The theater is solemnly dark and mostly still. But somewhere the sound of shuffling, stirring, and rustling can be heard. Shapes, shadows and figures are just blotches here without the light from overhead. 

A thick, ink-black, plush-velvet curtain, drawn closed at the outermost edge of the stage has a small hole in it. The hole shines bright from the light it leaks. A bright beam from beyond, as if shining from the crown of a lighthouse.

Grab the fabric taut with both hands, peer through to see beyond the engulfing darkness. But only bits can be seen, not the entire stage, not all at once. Pivoting the view reveals different aspects, sections, parts and pieces but never the whole stage production. Never enough to get a true sense of where this belongs, or that sits, or how these things relate to those things. Sharp greens, bright yellows, deep oranges scatter the floor and bright white drops shimmer under the harsh spot light and give only a hint of their true nature.

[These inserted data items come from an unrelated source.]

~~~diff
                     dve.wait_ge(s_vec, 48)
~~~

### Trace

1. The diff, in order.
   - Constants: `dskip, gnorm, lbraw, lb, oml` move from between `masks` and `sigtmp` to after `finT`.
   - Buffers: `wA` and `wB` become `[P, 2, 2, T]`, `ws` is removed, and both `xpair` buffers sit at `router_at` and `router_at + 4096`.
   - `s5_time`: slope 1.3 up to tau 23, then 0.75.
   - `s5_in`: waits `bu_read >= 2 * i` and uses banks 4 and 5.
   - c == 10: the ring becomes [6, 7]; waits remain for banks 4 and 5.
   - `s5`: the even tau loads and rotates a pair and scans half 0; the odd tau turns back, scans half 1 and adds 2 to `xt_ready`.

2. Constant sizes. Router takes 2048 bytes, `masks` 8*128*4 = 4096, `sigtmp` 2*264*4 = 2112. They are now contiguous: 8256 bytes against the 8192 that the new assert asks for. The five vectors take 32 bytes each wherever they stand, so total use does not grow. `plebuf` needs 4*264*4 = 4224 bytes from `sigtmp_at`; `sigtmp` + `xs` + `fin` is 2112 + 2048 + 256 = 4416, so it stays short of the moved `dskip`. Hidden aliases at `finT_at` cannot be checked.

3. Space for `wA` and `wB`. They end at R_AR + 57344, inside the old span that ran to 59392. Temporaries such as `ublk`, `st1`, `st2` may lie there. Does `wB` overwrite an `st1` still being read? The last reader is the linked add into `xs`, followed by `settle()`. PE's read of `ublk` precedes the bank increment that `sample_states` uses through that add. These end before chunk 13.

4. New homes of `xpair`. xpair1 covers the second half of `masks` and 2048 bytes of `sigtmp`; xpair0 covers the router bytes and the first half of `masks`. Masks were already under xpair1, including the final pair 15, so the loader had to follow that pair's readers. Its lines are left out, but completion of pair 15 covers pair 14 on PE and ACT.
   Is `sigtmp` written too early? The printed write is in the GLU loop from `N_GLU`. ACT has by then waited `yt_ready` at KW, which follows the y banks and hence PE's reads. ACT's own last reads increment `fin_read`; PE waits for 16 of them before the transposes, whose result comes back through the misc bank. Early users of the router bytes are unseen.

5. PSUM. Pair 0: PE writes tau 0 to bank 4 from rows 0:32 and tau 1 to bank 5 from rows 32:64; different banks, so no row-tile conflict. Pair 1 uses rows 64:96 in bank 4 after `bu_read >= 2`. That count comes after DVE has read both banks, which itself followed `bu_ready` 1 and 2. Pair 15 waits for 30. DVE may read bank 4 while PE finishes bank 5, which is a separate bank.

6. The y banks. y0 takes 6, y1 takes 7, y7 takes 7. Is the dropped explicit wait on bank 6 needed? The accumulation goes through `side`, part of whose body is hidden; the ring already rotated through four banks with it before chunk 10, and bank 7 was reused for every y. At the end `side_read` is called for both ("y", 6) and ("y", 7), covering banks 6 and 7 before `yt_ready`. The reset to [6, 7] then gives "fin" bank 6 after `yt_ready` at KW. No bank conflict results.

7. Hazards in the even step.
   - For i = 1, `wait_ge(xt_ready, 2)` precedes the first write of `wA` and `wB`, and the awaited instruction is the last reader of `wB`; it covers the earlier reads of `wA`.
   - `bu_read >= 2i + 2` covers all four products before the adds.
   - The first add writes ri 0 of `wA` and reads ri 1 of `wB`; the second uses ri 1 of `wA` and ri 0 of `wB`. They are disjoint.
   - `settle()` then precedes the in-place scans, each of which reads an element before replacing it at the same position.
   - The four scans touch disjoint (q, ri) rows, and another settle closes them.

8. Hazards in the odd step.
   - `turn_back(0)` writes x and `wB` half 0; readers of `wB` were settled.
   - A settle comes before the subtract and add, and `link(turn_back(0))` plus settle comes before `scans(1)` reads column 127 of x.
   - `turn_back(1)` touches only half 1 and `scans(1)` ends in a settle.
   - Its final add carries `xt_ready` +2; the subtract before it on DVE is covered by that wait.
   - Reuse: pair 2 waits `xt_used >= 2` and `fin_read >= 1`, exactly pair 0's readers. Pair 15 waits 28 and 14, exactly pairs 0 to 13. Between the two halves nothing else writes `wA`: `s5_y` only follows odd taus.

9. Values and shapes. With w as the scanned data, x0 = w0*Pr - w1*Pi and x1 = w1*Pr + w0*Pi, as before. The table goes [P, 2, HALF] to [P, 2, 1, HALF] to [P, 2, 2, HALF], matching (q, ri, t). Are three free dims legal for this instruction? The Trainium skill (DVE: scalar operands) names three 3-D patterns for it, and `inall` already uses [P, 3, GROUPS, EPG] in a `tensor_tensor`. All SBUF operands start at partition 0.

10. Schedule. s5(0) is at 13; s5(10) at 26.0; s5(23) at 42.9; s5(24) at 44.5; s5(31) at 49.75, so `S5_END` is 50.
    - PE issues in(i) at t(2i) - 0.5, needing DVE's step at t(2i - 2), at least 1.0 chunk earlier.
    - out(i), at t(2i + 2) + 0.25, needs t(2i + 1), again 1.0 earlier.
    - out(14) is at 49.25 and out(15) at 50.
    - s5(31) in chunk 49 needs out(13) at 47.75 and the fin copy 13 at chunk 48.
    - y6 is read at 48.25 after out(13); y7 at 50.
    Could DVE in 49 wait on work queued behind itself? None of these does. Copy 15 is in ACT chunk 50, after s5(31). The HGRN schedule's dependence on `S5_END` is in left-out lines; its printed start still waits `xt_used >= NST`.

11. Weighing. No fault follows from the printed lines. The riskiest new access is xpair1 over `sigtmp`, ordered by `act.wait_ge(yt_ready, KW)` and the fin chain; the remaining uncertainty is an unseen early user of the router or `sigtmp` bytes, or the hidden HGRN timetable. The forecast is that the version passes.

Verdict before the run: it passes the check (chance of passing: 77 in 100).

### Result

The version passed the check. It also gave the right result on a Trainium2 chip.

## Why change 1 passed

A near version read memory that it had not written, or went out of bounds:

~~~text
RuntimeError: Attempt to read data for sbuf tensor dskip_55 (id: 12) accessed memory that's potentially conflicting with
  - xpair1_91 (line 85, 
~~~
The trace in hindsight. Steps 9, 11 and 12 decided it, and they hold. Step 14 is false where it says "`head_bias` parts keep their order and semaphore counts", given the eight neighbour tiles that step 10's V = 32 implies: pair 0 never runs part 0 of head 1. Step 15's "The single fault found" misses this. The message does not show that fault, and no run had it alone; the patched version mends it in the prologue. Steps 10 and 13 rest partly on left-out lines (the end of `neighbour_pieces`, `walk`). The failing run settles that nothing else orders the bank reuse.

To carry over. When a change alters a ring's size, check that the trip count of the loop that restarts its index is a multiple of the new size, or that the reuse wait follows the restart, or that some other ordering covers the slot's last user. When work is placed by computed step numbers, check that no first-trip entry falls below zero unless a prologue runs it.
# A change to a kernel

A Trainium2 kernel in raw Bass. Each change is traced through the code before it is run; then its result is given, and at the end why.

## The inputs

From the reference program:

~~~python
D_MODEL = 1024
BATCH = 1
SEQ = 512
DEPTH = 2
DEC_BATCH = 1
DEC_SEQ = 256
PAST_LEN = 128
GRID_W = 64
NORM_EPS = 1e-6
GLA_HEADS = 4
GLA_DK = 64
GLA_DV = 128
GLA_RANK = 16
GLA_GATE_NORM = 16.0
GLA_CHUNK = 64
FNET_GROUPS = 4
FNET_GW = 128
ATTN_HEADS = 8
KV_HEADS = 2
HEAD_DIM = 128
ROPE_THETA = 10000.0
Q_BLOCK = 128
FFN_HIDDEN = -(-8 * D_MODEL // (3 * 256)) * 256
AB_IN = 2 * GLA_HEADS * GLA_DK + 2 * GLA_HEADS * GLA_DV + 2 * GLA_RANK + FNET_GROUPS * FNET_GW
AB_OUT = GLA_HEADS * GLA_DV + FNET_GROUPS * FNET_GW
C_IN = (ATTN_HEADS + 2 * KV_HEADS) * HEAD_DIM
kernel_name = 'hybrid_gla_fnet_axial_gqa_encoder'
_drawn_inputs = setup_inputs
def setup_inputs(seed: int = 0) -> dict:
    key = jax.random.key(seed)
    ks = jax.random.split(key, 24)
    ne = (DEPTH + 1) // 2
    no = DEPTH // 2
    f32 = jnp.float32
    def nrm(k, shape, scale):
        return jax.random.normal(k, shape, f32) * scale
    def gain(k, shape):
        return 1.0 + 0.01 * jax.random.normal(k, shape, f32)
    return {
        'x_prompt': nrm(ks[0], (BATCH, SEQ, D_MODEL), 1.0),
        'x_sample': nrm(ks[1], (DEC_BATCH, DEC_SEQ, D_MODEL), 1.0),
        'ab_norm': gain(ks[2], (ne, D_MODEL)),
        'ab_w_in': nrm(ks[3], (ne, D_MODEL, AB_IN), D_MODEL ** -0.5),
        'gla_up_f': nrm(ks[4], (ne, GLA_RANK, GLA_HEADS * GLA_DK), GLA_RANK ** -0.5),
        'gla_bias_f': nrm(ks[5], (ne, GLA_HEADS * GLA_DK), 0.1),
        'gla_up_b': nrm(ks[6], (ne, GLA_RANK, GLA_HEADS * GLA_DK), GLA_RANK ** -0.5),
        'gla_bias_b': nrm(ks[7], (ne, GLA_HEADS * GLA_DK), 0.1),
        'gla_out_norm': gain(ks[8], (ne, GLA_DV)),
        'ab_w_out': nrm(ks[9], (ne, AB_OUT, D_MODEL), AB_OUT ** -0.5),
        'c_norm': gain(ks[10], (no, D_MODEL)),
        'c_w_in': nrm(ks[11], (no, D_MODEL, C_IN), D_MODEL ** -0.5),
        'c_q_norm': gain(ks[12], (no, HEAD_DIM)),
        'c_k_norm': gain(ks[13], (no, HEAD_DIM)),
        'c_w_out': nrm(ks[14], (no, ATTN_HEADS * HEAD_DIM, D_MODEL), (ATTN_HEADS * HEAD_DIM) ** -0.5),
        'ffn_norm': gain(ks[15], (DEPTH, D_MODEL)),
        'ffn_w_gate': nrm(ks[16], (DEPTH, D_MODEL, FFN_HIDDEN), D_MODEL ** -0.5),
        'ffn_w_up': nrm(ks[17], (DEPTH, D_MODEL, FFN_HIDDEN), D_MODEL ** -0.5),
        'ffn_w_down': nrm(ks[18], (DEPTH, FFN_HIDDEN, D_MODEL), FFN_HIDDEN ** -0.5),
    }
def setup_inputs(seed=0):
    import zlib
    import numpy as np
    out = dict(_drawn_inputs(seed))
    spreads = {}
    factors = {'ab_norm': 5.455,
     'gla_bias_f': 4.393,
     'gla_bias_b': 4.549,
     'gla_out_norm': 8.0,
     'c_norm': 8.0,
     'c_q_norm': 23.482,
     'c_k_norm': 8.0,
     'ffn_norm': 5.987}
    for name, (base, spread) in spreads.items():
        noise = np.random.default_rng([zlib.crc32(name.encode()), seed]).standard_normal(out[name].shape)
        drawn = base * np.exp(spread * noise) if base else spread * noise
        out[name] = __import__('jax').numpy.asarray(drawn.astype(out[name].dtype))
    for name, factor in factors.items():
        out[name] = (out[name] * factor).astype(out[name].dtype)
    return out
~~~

Riding in the near-dark of dusk, shrouded by the thick canopy of century old pines is one thing (see earlier post: Riding Braille), but riding in the dark black of night is entirely different. Day and night different? No. More like the difference between coffee with cream and sugar and black coffee.

This is how I chose to spend my birthday. Me and my two friends, Crash and Caution, with lights strapped to our helmets, rode off into the sea of black. Paradise was empty, completely, save our trio. 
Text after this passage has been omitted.